Stored data
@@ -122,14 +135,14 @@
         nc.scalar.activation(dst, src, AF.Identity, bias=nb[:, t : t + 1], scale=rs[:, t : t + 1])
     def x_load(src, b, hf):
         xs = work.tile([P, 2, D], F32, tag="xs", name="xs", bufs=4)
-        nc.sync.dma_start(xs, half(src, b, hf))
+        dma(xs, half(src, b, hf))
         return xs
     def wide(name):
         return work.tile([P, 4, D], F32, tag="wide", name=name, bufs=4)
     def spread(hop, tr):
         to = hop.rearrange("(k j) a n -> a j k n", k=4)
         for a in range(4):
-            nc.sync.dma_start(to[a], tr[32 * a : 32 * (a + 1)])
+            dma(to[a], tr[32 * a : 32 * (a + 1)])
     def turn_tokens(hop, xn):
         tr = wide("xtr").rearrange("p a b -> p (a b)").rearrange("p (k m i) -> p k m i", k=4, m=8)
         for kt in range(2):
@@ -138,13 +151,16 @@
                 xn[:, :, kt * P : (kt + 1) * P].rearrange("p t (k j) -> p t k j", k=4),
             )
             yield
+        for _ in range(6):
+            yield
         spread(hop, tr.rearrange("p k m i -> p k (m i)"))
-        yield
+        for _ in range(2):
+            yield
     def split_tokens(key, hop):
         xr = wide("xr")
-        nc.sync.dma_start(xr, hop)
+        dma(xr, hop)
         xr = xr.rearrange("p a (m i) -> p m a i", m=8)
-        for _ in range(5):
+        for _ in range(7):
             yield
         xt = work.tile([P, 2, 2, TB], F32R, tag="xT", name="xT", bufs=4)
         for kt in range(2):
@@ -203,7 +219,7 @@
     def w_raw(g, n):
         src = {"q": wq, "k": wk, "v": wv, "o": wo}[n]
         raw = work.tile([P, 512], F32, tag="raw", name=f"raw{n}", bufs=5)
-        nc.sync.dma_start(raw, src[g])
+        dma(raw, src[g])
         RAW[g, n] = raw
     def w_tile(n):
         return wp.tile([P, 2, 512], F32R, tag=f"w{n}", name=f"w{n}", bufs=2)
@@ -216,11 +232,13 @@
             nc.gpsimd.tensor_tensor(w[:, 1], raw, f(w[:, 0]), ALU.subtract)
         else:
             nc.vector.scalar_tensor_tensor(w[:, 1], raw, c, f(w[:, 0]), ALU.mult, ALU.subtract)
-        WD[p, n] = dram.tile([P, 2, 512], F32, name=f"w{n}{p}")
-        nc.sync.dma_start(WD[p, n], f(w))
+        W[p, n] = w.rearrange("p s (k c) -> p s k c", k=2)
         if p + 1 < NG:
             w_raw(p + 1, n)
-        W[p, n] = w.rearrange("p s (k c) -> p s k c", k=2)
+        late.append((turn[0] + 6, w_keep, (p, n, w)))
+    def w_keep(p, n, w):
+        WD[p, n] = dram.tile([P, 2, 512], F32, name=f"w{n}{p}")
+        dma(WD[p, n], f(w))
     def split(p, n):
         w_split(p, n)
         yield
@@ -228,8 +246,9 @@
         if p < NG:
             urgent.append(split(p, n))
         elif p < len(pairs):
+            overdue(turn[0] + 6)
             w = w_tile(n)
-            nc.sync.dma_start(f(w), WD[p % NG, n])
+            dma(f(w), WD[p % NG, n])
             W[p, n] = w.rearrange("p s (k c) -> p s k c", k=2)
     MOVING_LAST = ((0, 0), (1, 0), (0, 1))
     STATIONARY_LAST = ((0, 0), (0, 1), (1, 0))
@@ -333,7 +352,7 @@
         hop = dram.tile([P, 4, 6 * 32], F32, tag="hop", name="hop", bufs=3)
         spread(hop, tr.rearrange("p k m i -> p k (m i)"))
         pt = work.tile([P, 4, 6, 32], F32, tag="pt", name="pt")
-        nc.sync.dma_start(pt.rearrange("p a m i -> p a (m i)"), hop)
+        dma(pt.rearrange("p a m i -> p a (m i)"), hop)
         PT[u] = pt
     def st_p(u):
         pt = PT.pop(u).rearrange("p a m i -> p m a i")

WORK TO BE COMPLETED: Every word of every entry must be returned as it appears.

EXPECTED OUTPUT:
@@ -122,14 +135,14 @@
         nc.scalar.activation(dst, src, AF.Identity, bias=nb[:, t : t + 1], scale=rs[:, t : t + 1])
     def x_load(src, b, hf):
         xs = work.tile([P, 2, D], F32, tag="xs", name="xs", bufs=4)
-        nc.sync.dma_start(xs, half(src, b, hf))
+        dma(xs, half(src, b, hf))
         return xs
     def wide(name):
         return work.tile([P, 4, D], F32, tag="wide", name=name, bufs=4)
     def spread(hop, tr):
         to = hop.rearrange("(k j) a n -> a j k n", k=4)
         for a in range(4):
-            nc.sync.dma_start(to[a], tr[32 * a : 32 * (a + 1)])
+            dma(to[a], tr[32 * a : 32 * (a + 1)])
     def turn_tokens(hop, xn):
         tr = wide("xtr").rearrange("p a b -> p (a b)").rearrange("p (k m i) -> p k m i", k=4, m=8)
         for kt in range(2):
@@ -138,13 +151,16 @@
                 xn[:, :, kt * P : (kt + 1) * P].rearrange("p t (k j) -> p t k j", k=4),
             )
             yield
+        for _ in range(6):
+            yield
         spread(hop, tr.rearrange("p k m i -> p k (m i)"))
-        yield
+        for _ in range(2):
+            yield
     def split_tokens(key, hop):
         xr = wide("xr")
-        nc.sync.dma_start(xr, hop)
+        dma(xr, hop)
         xr = xr.rearrange("p a (m i) -> p m a i", m=8)
-        for _ in range(5):
+        for _ in range(7):
             yield
         xt = work.tile([P, 2, 2, TB], F32R, tag="xT", name="xT", bufs=4)
         for kt in range(2):
@@ -203,7 +219,7 @@
     def w_raw(g, n):
         src = {"q": wq, "k": wk, "v": wv, "o": wo}[n]
         raw = work.tile([P, 512], F32, tag="raw", name=f"raw{n}", bufs=5)
-        nc.sync.dma_start(raw, src[g])
+        dma(raw, src[g])
         RAW[g, n] = raw
     def w_tile(n):
         return wp.tile([P, 2, 512], F32R, tag=f"w{n}", name=f"w{n}", bufs=2)
@@ -216,11 +232,13 @@
             nc.gpsimd.tensor_tensor(w[:, 1], raw, f(w[:, 0]), ALU.subtract)
         else:
             nc.vector.scalar_tensor_tensor(w[:, 1], raw, c, f(w[:, 0]), ALU.mult, ALU.subtract)
-        WD[p, n] = dram.tile([P, 2, 512], F32, name=f"w{n}{p}")
-        nc.sync.dma_start(WD[p, n], f(w))
+        W[p, n] = w.rearrange("p s (k c) -> p s k c", k=2)
         if p + 1 < NG:
             w_raw(p + 1, n)
-        W[p, n] = w.rearrange("p s (k c) -> p s k c", k=2)
+        late.append((turn[0] + 6, w_keep, (p, n, w)))
+    def w_keep(p, n, w):
+        WD[p, n] = dram.tile([P, 2, 512], F32, name=f"w{n}{p}")
+        dma(WD[p, n], f(w))
     def split(p, n):
         w_split(p, n)
         yield
@@ -228,8 +246,9 @@
         if p < NG:
             urgent.append(split(p, n))
         elif p < len(pairs):
+            overdue(turn[0] + 6)
             w = w_tile(n)
-            nc.sync.dma_start(f(w), WD[p % NG, n])
+            dma(f(w), WD[p % NG, n])
             W[p, n] = w.rearrange("p s (k c) -> p s k c", k=2)
     MOVING_LAST = ((0, 0), (1, 0), (0, 1))
     STATIONARY_LAST = ((0, 0), (0, 1), (1, 0))
@@ -333,7 +352,7 @@
         hop = dram.tile([P, 4, 6 * 32], F32, tag="hop", name="hop", bufs=3)
         spread(hop, tr.rearrange("p k m i -> p k (m i)"))
         pt = work.tile([P, 4, 6, 32], F32, tag="pt", name="pt")
-        nc.sync.dma_start(pt.rearrange("p a m i -> p a (m i)"), hop)
+        dma(pt.rearrange("p a m i -> p a (m i)"), hop)
         PT[u] = pt
     def st_p(u):
         pt = PT.pop(u).rearrange("p a m i -> p m a i")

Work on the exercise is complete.